By Afshin Majlesi

The ancient art of making ships in southern Iran

August 5, 2019

TEHRAN – Maritime trade, shipping and shipbuilding have long been practiced in Iran. There have been many small or big shipyards across the northern coasts of the Persian Gulf.

If you are planning to travel to the southernmost parts of the country, we suggest to visit the Persian Gulf in trace of seeing the process of crafting and sailing traditional Lenj boats, which has passed down from father to son. The hand-built vessels are used for sea journeys, trading, fishing and pearl diving.

Entering a shipyard is like stepping back into the ancient times, with some local artisans working on gigantic timbers to shape a reliable vessel.

Such expertise of the Iranian shipbuilders was registered on UNESCO Intangible Cultural Heritage list in 2011 under the tile “Traditional skills of building and sailing Iranian Lenj boats in the Persian Gulf.”

Lenjes were initially used for long routes, for instance to China and Africa, but now, locals usually embark on shorter journeys in the Persian Gulf. Nowadays, many goods such as electronics and home appliances, textiles and foodstuff are transported between Iranian ports, Dubai and Oman.

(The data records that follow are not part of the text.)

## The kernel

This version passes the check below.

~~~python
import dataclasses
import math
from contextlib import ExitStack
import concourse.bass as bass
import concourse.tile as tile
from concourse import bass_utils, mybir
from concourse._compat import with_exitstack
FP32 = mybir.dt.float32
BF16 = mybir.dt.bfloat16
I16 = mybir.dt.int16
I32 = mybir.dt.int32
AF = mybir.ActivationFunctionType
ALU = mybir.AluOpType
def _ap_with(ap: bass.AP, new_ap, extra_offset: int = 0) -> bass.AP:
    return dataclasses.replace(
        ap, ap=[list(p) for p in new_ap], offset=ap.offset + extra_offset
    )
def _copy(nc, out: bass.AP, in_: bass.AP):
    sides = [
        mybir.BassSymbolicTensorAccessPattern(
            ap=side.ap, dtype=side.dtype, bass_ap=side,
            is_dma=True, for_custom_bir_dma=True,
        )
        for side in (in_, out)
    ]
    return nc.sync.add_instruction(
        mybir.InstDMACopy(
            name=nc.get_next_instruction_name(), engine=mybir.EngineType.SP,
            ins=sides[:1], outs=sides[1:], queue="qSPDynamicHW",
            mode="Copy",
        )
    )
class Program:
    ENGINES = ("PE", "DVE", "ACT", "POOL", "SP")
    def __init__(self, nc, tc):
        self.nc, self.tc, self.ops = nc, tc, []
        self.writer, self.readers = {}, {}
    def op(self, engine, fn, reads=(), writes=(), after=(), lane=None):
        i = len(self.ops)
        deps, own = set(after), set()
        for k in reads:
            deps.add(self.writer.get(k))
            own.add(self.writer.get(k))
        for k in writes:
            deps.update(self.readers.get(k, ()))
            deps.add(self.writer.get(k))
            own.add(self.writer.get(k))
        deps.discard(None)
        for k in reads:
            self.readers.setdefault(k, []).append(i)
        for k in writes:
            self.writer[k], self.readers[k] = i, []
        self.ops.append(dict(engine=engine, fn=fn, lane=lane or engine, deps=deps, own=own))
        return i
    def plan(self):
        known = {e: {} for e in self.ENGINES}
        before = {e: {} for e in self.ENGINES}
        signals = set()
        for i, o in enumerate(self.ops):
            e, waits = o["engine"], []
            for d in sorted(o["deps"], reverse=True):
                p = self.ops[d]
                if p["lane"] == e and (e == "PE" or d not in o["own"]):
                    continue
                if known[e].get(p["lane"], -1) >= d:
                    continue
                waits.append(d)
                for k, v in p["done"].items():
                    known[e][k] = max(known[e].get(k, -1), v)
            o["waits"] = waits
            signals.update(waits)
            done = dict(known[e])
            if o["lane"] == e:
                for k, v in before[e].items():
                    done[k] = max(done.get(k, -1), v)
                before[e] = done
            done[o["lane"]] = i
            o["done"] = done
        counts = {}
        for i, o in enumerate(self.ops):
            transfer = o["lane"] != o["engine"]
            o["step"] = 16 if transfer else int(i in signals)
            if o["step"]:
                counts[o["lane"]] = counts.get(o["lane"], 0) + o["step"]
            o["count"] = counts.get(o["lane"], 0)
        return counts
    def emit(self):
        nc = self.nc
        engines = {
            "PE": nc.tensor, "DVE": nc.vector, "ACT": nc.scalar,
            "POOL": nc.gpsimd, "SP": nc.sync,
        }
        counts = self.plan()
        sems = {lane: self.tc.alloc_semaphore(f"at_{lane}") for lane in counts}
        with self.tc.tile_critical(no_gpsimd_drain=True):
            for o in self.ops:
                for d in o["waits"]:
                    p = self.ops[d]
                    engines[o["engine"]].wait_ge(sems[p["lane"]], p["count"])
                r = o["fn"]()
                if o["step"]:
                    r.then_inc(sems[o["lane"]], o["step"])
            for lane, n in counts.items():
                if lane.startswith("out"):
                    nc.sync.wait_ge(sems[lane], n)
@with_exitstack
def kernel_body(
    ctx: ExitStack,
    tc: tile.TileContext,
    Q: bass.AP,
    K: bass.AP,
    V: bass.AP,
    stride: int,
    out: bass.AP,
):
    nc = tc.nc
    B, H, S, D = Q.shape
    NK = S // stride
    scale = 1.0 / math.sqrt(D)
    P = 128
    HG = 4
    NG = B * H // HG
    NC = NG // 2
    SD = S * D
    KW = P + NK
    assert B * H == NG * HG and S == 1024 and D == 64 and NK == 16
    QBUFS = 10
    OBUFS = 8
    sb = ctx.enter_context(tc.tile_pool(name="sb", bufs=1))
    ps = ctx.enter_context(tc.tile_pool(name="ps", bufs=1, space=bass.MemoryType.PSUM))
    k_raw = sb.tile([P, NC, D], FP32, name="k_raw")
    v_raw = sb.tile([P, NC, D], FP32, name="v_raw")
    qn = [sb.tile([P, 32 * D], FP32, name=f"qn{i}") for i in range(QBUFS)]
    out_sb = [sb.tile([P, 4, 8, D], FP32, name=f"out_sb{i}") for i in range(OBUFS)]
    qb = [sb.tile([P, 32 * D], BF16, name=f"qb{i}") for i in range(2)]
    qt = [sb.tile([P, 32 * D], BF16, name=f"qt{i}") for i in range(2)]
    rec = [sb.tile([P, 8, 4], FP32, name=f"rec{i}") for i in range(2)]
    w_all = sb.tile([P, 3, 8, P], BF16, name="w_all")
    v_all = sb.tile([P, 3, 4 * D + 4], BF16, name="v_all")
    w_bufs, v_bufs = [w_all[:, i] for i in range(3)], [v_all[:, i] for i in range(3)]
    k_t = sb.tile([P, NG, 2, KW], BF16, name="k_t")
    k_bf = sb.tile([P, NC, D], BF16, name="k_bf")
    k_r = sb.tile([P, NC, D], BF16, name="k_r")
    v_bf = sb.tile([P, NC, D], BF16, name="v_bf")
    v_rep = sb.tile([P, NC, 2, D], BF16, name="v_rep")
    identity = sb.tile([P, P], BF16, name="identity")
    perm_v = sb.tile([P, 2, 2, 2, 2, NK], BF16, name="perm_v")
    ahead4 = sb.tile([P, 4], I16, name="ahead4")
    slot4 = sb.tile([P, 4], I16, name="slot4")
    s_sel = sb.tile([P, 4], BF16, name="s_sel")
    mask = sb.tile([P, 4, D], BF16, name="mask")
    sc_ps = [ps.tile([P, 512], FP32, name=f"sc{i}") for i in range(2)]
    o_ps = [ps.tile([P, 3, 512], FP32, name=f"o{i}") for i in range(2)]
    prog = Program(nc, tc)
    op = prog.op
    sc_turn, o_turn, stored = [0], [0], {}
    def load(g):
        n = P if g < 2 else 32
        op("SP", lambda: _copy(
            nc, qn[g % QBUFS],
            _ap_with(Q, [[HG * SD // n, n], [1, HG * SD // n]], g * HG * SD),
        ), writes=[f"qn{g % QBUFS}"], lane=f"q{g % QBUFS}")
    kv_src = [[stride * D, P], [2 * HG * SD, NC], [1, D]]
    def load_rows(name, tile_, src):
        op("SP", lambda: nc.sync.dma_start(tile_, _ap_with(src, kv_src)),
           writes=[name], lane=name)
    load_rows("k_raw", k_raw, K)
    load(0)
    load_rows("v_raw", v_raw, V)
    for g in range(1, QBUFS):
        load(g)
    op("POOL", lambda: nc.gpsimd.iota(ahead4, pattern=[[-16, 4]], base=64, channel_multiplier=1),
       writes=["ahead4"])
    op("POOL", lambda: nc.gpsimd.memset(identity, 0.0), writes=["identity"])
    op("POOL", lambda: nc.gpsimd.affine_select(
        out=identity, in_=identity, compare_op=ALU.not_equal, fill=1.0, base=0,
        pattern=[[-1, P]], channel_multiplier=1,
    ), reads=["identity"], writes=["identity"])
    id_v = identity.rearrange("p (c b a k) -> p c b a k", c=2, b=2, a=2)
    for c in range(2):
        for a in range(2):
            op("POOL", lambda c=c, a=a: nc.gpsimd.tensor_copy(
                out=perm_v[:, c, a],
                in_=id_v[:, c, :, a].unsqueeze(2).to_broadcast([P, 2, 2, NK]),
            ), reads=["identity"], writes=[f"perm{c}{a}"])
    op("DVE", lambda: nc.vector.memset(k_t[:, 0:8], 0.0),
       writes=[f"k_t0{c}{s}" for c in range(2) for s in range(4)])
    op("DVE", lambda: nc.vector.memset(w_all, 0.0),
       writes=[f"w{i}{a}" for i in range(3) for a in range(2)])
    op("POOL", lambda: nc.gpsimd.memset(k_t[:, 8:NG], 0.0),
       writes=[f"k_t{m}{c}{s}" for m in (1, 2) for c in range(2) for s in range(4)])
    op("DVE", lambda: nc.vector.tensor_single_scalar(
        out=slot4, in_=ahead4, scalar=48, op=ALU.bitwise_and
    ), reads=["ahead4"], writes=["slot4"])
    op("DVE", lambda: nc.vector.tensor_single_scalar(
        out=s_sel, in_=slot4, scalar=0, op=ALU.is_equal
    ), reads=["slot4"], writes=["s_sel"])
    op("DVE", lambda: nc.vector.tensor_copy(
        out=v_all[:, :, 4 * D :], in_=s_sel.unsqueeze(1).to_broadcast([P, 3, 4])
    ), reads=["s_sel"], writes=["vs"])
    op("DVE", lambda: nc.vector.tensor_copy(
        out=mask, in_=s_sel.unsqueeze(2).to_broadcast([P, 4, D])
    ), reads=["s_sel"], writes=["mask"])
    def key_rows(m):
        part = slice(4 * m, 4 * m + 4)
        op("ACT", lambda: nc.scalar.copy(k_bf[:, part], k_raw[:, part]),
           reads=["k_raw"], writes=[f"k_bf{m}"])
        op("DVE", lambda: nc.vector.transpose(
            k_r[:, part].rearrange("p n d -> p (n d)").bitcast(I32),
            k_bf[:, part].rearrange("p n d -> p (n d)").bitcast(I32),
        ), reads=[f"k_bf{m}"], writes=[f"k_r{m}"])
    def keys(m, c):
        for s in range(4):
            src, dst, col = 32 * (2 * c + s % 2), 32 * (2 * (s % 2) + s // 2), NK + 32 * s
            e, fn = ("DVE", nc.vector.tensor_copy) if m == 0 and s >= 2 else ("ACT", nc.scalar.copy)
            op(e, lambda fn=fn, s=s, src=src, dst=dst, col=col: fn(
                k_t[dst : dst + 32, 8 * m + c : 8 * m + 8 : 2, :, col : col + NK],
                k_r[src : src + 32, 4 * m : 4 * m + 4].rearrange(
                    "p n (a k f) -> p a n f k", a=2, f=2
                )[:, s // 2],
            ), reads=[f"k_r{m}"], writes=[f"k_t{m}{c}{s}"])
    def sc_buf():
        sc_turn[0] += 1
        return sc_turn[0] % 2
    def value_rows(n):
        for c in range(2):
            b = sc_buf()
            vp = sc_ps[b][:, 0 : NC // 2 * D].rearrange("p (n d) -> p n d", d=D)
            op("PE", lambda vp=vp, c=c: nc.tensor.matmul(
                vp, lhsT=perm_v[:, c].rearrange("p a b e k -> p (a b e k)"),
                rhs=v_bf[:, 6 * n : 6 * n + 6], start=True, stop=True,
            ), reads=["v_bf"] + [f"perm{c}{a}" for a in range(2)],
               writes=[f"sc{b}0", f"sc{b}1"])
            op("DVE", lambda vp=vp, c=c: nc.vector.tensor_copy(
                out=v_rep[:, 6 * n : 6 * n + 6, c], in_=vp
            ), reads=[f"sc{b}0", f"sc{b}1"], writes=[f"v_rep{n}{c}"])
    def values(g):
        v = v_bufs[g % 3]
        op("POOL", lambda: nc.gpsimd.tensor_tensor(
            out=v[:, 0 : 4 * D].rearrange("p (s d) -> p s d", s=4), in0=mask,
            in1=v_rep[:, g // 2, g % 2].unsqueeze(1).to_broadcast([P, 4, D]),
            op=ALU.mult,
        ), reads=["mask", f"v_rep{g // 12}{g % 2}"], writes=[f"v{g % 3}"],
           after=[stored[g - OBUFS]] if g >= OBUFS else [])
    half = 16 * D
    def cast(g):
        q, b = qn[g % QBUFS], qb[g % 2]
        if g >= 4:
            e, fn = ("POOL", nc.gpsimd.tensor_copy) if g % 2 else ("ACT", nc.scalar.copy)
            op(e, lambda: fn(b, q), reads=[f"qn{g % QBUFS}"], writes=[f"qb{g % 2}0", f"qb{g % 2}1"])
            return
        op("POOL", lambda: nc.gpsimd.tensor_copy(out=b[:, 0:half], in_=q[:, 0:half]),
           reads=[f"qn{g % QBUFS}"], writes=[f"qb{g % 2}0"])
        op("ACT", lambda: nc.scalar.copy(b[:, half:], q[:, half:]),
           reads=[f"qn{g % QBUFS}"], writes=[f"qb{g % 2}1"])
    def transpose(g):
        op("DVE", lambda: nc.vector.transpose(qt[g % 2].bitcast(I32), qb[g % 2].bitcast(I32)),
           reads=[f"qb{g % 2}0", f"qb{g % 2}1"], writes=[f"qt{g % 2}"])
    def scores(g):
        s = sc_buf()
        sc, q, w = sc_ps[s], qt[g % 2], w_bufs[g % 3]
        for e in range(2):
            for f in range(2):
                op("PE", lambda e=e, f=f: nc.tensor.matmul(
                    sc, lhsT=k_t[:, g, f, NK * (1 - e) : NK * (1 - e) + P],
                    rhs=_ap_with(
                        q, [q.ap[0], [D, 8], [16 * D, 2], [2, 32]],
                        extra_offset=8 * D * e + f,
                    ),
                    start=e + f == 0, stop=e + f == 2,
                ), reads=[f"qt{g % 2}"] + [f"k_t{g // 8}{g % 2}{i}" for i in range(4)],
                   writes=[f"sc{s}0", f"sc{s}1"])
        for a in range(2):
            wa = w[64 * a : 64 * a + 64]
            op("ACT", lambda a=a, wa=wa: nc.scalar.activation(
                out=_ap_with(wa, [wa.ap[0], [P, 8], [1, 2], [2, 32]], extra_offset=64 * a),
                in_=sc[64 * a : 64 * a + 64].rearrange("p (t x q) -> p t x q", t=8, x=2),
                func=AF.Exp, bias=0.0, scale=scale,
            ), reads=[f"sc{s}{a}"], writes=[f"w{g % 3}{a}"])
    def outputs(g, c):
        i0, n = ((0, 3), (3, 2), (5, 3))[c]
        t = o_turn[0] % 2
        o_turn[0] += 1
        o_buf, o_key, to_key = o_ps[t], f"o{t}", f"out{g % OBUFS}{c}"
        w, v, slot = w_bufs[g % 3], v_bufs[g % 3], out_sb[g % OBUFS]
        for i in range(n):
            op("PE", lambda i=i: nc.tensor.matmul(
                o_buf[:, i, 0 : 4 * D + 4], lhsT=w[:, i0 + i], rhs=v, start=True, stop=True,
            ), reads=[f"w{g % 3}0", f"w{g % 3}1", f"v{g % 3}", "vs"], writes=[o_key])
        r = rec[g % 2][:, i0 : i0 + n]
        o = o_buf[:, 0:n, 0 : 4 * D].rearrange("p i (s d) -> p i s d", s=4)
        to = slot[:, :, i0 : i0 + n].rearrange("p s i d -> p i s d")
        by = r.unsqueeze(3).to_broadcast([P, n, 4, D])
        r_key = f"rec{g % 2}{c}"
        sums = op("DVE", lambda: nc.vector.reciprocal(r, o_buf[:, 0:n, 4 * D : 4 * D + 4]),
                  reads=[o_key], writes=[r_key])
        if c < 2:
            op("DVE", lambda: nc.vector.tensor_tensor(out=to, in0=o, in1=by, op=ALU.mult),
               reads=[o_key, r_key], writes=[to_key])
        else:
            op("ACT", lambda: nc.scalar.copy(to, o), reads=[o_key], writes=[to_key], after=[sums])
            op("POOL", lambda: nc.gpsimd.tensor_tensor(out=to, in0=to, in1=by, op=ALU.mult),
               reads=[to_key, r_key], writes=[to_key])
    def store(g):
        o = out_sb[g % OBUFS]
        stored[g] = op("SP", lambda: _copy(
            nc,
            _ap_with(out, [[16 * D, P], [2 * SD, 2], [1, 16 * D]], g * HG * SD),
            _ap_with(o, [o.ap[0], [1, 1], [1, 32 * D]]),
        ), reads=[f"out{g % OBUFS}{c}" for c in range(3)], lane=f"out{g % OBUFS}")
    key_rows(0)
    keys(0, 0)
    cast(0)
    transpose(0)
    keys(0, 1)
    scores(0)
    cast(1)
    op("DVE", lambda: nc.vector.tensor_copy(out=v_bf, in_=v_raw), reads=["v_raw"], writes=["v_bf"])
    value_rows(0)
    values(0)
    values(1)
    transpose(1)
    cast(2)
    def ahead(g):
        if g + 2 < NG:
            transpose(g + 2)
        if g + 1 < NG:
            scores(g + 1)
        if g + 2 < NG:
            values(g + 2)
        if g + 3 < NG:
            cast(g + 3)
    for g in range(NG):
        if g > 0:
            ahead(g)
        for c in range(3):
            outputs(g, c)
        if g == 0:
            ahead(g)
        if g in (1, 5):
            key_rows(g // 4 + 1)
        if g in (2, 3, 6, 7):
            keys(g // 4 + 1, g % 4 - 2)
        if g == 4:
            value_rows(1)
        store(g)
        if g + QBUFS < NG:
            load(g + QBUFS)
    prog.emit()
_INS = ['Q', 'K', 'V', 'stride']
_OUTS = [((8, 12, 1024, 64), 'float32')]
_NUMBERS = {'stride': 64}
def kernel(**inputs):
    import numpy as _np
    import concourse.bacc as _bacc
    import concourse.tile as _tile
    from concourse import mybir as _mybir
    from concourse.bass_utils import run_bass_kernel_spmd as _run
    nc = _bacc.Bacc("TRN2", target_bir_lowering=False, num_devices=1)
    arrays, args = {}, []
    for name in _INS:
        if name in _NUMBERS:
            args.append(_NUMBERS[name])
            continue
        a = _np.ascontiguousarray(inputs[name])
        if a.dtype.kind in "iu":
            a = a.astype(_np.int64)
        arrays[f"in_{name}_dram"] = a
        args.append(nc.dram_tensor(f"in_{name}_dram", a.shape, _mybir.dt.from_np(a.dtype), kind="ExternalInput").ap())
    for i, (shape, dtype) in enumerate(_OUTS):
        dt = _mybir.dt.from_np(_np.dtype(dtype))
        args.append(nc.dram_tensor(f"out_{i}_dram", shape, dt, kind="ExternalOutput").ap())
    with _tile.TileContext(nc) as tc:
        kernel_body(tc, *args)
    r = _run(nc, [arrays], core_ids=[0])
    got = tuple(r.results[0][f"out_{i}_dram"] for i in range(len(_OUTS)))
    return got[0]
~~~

It is said that a Lenj takes some two years to build, depending on its size that reveals portions of its hardship, care and detail of the craftsmanship. Moreover, different kinds of wood are needed for the various components that are mainly imported from India and Africa as there are no forests in southern Iran.

Iran’s history of seagoing is deep rooted in time. As of nearly the sixth century BC, the northern sides of the Persian Gulf became dominated by a succession of Persian empires including the Median, Achaemenid, Parthian and Sassanid empires. Under the leadership of the Achaemenid king Darius the Great (Darius I), who reigned from 522 to 486 BC, Persian ships found their way to the Persian Gulf, laying a strong foundation for maritime petrol and navigation in the region.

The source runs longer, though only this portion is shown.